Catherine Nave-Bekthi, secrétaire nationale du Sgen-CFDT, considère que les missions les plus valorisées, symboliquement et financièrement, sont même moins « proposées » aux femmes. « Il n’y a en général pas de décharges horaires, les fiches de description de ces missions sont rédigées au masculin, il y a encore du boulot dans la manière de simplement s’adresser aux femmes. »
Tous les syndicats s’accordent sur le fait qu’une partie du travail enseignant, en dehors du temps de classe ou des corrections, ne donne pour le moment lieu à aucune rémunération particulière. Il en va ainsi de l’accompagnement des élèves, de la relation aux parents, de l’animation d’équipe ou encore de la formation professionnelle. « S’il s’agit de reconnaître des missions déjà réalisées où les enseignantes en particulier se chargent d’un travail invisibilisé, pourquoi pas, insiste Stéphane Crochet. Mais nous ne sommes pas sûrs que ce soit la direction qui soit choisie dans le cadre de ces concertations. »
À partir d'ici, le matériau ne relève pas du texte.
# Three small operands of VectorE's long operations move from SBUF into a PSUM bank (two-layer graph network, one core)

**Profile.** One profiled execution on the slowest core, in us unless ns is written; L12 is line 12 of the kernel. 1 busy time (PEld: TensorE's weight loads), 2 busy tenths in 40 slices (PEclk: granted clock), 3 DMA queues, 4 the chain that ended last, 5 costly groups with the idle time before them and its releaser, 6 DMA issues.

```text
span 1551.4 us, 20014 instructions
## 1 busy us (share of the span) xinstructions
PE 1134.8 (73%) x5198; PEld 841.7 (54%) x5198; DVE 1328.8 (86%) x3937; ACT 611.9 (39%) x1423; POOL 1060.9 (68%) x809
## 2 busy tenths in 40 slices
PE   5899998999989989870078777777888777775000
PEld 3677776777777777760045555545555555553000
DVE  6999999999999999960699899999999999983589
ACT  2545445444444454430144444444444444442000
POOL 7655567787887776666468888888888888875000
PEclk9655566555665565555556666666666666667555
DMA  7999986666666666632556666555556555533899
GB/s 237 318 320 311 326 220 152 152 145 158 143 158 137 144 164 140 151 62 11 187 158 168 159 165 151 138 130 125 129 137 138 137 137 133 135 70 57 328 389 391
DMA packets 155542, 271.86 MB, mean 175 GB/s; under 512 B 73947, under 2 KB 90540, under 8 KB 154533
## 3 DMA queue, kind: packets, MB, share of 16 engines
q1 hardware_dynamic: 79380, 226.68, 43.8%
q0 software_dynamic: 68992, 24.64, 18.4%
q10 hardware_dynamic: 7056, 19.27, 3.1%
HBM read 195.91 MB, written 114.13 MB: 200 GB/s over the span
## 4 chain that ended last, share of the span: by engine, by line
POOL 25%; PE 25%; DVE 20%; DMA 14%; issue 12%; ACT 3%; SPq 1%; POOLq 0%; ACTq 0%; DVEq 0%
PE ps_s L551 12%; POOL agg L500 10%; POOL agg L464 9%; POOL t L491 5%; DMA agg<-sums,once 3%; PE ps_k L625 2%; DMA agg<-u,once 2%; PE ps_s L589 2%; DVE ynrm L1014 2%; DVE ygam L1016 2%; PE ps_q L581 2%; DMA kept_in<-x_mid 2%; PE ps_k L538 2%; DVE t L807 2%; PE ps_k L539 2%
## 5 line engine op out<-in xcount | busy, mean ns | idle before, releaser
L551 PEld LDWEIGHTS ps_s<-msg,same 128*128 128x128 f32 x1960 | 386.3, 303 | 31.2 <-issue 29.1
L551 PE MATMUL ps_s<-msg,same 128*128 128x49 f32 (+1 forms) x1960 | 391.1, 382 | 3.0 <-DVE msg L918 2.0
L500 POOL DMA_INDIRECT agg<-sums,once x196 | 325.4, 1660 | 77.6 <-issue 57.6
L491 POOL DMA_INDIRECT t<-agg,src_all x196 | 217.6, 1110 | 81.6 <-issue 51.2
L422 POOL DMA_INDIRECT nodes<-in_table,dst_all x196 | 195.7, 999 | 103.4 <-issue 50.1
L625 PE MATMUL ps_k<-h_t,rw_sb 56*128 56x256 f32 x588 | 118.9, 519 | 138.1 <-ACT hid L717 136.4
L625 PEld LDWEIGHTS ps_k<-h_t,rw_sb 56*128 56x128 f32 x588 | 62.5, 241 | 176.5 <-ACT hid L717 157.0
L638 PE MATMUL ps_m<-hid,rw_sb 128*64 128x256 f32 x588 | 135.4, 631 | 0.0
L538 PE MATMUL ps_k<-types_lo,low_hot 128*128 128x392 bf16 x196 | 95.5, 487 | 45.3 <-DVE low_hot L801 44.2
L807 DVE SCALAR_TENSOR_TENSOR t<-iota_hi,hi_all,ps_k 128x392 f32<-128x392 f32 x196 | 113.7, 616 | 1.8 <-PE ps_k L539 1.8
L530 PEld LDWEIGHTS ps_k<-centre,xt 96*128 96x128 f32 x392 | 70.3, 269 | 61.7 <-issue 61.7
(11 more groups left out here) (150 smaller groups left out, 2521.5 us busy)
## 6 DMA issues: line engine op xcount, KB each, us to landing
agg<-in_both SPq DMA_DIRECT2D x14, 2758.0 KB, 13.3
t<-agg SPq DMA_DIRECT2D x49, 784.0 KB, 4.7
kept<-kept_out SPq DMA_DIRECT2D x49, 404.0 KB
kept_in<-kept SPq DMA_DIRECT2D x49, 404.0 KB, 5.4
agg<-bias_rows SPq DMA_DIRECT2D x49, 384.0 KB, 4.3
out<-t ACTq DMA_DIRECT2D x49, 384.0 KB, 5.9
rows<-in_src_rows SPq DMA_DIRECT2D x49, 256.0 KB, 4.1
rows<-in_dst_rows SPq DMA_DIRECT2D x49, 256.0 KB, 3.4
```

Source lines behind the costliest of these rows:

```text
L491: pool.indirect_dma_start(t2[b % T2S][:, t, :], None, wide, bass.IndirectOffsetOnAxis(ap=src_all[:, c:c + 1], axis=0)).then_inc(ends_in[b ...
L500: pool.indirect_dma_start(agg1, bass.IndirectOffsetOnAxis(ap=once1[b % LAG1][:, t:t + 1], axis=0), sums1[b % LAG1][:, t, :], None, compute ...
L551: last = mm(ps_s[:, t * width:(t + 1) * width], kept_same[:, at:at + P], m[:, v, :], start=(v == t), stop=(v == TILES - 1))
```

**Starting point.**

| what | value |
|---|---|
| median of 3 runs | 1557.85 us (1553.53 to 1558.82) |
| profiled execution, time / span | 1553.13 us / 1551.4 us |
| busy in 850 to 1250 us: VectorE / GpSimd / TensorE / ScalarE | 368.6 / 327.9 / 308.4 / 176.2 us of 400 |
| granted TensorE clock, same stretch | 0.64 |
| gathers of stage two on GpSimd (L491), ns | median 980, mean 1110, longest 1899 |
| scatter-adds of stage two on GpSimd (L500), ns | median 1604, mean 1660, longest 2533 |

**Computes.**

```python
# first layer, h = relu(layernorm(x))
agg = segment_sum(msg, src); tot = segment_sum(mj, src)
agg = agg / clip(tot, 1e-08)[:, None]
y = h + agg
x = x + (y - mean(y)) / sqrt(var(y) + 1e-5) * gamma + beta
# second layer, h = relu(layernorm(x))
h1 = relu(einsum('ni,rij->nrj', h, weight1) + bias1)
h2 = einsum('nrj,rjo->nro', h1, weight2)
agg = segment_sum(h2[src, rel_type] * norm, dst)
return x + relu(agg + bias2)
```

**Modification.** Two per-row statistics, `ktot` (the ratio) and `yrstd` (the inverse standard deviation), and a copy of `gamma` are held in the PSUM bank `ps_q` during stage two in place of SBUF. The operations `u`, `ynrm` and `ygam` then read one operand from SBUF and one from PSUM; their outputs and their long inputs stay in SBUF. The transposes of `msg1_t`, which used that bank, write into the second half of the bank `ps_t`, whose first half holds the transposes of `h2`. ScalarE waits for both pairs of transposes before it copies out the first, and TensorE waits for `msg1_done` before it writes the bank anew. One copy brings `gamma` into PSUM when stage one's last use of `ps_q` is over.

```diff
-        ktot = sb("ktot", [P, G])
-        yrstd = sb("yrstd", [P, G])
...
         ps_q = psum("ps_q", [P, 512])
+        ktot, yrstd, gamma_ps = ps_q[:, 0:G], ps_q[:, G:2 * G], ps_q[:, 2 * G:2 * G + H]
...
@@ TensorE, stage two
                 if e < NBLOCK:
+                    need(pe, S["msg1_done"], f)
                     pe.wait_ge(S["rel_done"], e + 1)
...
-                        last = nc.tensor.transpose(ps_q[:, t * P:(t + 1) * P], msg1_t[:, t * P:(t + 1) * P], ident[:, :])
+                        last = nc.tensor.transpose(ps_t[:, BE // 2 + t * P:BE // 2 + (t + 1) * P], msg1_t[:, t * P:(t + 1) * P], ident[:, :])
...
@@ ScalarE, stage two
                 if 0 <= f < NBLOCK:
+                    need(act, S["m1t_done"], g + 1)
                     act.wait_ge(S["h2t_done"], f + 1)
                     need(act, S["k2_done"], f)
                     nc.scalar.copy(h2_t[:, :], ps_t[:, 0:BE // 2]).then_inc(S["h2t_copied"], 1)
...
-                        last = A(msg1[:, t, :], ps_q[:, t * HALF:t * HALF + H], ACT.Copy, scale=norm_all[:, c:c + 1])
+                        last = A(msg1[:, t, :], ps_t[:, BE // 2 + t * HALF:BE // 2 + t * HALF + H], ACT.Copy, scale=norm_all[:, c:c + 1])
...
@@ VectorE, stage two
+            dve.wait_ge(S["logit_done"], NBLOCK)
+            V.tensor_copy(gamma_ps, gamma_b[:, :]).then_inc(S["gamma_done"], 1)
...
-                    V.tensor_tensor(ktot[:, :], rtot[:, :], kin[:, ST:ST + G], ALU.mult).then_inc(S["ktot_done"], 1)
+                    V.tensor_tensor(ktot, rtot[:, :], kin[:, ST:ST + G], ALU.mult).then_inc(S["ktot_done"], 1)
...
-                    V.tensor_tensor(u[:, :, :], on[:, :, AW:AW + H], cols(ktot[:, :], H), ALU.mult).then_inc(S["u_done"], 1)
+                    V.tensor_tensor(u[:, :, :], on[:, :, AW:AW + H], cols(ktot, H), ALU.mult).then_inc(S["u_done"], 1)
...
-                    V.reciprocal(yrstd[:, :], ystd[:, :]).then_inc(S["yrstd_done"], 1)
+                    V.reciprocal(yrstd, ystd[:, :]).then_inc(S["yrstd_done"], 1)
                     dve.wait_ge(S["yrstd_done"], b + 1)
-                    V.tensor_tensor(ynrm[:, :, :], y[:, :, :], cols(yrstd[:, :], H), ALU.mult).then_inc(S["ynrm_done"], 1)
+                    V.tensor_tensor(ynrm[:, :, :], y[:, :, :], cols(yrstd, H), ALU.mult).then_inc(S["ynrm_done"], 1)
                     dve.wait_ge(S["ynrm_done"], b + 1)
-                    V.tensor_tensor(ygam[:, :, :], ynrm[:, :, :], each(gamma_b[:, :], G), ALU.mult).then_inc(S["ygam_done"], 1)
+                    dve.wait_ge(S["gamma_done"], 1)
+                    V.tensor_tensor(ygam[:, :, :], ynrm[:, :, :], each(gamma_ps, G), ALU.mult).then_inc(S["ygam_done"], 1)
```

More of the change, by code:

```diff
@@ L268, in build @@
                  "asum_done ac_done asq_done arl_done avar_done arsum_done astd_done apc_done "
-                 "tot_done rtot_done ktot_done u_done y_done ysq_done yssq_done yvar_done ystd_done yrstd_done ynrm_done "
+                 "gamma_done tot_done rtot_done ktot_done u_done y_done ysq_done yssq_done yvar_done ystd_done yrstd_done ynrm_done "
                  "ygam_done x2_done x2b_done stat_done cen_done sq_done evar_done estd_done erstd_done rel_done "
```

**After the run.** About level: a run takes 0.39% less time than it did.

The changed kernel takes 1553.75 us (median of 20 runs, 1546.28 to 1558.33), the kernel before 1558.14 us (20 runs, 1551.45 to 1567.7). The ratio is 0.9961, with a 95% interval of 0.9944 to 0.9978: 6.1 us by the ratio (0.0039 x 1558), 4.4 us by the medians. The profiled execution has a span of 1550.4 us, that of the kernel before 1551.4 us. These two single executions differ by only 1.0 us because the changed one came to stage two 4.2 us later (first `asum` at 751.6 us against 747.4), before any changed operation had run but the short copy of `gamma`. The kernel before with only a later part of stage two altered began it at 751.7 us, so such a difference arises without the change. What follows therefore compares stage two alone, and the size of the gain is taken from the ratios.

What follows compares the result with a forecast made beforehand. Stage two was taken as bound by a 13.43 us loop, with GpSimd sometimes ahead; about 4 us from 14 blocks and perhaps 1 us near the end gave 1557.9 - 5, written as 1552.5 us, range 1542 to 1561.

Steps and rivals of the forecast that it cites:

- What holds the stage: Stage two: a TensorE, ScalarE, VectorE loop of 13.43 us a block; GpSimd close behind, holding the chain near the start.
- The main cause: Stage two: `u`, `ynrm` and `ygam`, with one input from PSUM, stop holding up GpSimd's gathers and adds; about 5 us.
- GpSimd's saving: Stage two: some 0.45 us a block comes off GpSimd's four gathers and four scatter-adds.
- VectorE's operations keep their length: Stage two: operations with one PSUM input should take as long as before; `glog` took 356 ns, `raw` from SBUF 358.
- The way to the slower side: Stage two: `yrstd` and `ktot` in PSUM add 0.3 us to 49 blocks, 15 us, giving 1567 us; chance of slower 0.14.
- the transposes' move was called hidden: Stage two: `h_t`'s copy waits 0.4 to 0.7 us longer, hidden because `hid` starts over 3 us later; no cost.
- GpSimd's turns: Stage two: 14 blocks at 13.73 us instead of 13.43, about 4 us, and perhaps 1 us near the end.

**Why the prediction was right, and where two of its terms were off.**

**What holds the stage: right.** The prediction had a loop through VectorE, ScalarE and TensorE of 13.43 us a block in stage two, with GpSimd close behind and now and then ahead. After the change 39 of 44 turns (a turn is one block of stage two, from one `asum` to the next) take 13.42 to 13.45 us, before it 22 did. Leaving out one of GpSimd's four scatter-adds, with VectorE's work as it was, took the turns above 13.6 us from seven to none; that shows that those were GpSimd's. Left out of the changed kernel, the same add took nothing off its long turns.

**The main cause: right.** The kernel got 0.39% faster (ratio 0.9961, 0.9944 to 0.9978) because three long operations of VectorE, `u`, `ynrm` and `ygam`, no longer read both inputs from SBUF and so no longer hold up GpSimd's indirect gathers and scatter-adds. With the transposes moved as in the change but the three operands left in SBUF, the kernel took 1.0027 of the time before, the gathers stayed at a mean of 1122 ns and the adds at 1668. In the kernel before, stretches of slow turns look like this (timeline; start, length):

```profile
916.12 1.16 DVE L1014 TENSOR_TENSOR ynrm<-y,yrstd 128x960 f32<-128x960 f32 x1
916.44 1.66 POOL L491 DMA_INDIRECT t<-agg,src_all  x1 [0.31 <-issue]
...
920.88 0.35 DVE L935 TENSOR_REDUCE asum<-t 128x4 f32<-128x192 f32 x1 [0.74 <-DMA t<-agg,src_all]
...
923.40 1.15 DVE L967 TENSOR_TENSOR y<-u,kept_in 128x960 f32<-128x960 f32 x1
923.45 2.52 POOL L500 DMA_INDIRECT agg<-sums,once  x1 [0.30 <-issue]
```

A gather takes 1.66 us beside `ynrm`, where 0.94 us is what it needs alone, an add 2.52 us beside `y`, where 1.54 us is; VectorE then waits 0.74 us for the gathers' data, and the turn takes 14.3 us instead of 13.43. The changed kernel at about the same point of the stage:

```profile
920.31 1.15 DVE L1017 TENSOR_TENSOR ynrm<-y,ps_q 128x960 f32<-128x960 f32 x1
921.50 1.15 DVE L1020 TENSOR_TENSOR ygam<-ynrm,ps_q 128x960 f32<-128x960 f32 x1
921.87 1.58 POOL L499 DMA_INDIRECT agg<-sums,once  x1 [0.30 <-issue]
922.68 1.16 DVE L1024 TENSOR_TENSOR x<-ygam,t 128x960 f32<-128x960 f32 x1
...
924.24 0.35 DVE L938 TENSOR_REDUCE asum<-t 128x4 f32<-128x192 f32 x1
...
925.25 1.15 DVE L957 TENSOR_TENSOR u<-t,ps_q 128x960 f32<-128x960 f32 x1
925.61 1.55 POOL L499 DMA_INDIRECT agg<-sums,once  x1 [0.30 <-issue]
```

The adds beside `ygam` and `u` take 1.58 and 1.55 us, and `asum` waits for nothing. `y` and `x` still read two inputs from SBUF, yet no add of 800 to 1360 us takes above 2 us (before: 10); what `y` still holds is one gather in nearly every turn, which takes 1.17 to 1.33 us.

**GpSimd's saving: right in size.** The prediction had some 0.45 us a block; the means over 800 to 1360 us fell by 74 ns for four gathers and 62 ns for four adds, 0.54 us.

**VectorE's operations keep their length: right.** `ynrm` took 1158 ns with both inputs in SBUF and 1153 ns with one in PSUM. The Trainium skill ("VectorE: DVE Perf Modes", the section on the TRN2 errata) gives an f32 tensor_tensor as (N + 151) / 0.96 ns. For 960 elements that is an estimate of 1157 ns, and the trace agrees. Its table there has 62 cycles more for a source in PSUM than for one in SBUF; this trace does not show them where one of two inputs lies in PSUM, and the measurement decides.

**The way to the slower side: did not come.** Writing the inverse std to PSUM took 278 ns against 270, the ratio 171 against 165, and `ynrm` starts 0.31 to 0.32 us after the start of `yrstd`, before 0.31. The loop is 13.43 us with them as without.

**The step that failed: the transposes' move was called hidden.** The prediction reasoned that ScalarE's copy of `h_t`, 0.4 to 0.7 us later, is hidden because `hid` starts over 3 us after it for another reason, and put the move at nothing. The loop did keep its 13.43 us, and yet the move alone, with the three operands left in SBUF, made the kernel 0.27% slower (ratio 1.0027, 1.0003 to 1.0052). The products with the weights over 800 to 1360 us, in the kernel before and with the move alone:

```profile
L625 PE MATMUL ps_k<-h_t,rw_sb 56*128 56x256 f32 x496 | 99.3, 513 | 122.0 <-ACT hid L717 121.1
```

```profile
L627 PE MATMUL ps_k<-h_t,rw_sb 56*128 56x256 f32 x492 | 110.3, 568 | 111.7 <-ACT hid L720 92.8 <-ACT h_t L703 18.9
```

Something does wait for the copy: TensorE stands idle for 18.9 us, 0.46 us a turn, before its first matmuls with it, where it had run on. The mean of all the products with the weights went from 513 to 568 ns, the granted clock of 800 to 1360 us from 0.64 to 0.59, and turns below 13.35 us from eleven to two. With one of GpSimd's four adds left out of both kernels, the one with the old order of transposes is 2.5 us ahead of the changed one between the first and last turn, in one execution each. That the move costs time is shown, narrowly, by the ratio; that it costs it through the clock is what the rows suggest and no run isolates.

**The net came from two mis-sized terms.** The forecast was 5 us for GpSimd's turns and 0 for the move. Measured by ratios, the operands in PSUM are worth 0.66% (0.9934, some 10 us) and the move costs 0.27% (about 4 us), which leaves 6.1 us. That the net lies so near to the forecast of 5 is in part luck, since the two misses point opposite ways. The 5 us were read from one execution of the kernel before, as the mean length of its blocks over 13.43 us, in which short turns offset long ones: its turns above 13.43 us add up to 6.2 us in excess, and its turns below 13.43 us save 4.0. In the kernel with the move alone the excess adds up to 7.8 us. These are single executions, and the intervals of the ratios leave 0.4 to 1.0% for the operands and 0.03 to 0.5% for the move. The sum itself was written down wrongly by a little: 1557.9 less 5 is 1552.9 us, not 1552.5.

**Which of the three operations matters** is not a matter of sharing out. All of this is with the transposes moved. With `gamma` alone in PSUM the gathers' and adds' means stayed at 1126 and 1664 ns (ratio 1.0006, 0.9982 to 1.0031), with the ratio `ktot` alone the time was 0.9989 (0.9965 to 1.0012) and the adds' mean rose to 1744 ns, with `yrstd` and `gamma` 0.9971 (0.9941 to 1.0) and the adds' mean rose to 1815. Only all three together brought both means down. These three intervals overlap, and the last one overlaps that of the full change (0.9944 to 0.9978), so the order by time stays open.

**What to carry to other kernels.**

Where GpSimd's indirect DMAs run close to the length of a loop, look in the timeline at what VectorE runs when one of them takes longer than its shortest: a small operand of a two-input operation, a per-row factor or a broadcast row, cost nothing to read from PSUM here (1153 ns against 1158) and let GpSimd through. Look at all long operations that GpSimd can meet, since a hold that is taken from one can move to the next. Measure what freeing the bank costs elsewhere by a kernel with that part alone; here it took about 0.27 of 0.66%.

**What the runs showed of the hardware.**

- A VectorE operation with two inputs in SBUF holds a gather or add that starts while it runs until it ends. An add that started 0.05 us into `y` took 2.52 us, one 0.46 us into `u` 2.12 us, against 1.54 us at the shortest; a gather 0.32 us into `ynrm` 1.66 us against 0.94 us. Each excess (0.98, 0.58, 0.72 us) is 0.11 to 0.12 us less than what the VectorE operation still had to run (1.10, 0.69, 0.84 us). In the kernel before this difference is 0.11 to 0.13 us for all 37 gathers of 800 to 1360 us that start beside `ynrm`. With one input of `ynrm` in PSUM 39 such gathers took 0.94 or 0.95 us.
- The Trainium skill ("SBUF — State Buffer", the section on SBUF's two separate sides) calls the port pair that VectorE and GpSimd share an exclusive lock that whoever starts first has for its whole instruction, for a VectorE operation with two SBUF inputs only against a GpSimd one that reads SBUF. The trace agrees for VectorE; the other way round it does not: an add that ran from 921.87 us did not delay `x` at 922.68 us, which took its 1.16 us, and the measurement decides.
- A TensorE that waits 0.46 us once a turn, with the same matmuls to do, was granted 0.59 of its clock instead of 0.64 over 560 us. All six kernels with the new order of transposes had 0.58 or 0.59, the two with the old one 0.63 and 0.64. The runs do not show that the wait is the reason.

Dans le fameux « pacte » proposé par Emmanuel Macron, « on nous parle tantôt de nouvelles missions qui deviendraient obligatoires, tantôt de mieux rémunérer l’existant… Tout cela reste très nébuleux », regrette Sophie Vénétitay. La secrétaire du Snes-FSU se sait au diapason de beaucoup d’enseignant·es qui redoutent surtout une intensification de leur travail. « Si on revalorise mais qu’on surcharge, cela s’appelle une arnaque », résume Dominique Cau-Bareille.
Pour le moment, syndicats et ministre ne discutent que de la partie inconditionnelle de la revalorisation promise, attachés au « socle » de base de leur rémunération qui pourrait être réservée aux enseignant·es débutant·es, afin de mettre en œuvre la promesse présidentielle de « plus un seul professeur sous la barre des 2 000 euros ».
Mais là encore, difficile, selon les participant·es de la concertation en cours Rue de Grenelle, de savoir si cette augmentation sera versée sur la partie indiciaire ou indemnitaire du salaire. Ce qui n’est pas un petit sujet puisque dans la fonction publique, toutes les primes n’entrent pas dans le calcul de la retraite, une échéance à laquelle les femmes arrivent doublement pénalisées par des carrières en dents de scie et moins rémunératrices (elles touchent en moyenne une retraite de 14 points inférieure à celle des hommes).
« Que le ministre ouvre son propos sur l’égalité mais ne soit pas capable de répondre à cette question simple nous semble au mieux de l’impréparation, au pire inquiétant, juge Sophie Vénétitay. Cela nous laisse craindre que cette revalorisation promise depuis des mois ne soit finalement qu’une revalorisation… masculine. » Les premiers arbitrages, attendus en janvier 2023, permettront d’en juger.